Im listening to a jazz version of dick in a box.
Don't tits with veins remind you of road maps?
I just added 'steal mom's xanax' to my to do list for when I go home for Easter.
Ok. In one sink is a hairdrier. Still plugged in. The other is filled with broken glass. What do I do?!
Nvm. Bloody hand trumps dead. Also, where is gauze.
That's why she's the girl with her life together and you're the girl with the penis drawn on your car.
Please don't tell me I was shouting "I'm bleeding from my vagina" in front of my ex-boyfriend and his new girlfriend.

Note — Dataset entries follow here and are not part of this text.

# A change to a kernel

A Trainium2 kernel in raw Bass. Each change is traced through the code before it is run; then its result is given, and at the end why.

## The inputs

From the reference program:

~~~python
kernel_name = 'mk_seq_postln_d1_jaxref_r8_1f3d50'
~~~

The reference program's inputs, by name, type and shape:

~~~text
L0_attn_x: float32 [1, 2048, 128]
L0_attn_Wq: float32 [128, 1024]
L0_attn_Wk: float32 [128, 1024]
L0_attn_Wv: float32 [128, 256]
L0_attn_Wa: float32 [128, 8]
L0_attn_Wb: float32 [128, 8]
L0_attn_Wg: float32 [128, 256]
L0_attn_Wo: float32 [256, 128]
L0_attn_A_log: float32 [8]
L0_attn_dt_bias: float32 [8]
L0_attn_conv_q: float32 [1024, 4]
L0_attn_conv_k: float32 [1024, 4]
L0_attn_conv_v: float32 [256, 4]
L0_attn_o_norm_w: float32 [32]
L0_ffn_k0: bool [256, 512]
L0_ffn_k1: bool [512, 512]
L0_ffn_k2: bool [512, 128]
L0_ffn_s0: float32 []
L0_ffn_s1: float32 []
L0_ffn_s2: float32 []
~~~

Absinthe night with my dad again, I could get used to this being home thing.
porn backed up onto portable hard disk, laptop charged, battery backup in place, two cases beer, handle of vodka, poptarts and beef jerky --- bring it sandy.
I'm laying in bed listening to Purple Rain on repeat. If you wanna bone, come up, but if not, at least Prince understands me.
Sex on acid. Try it. I thought we were fucking in outer space with fireworks inside a rocketship car. Best.
I woke up with what appeared to be LSD in my pocket. Know anything about this?
I just kept hitting the drum to get thru the crowd to the bar. Surprisingly it worked
his penis was like the majestic horn of a unicorn and I came like a million trumpeting rainbows.
Are you seriously getting this frustrated over a hand-job right now?
In the past year, I've fucked 3 Dave's and you've fucked 2 Dave's. That's a lot of Dave's in our vaginas.
We need to start a soap opera called the Dave's of Our Lives.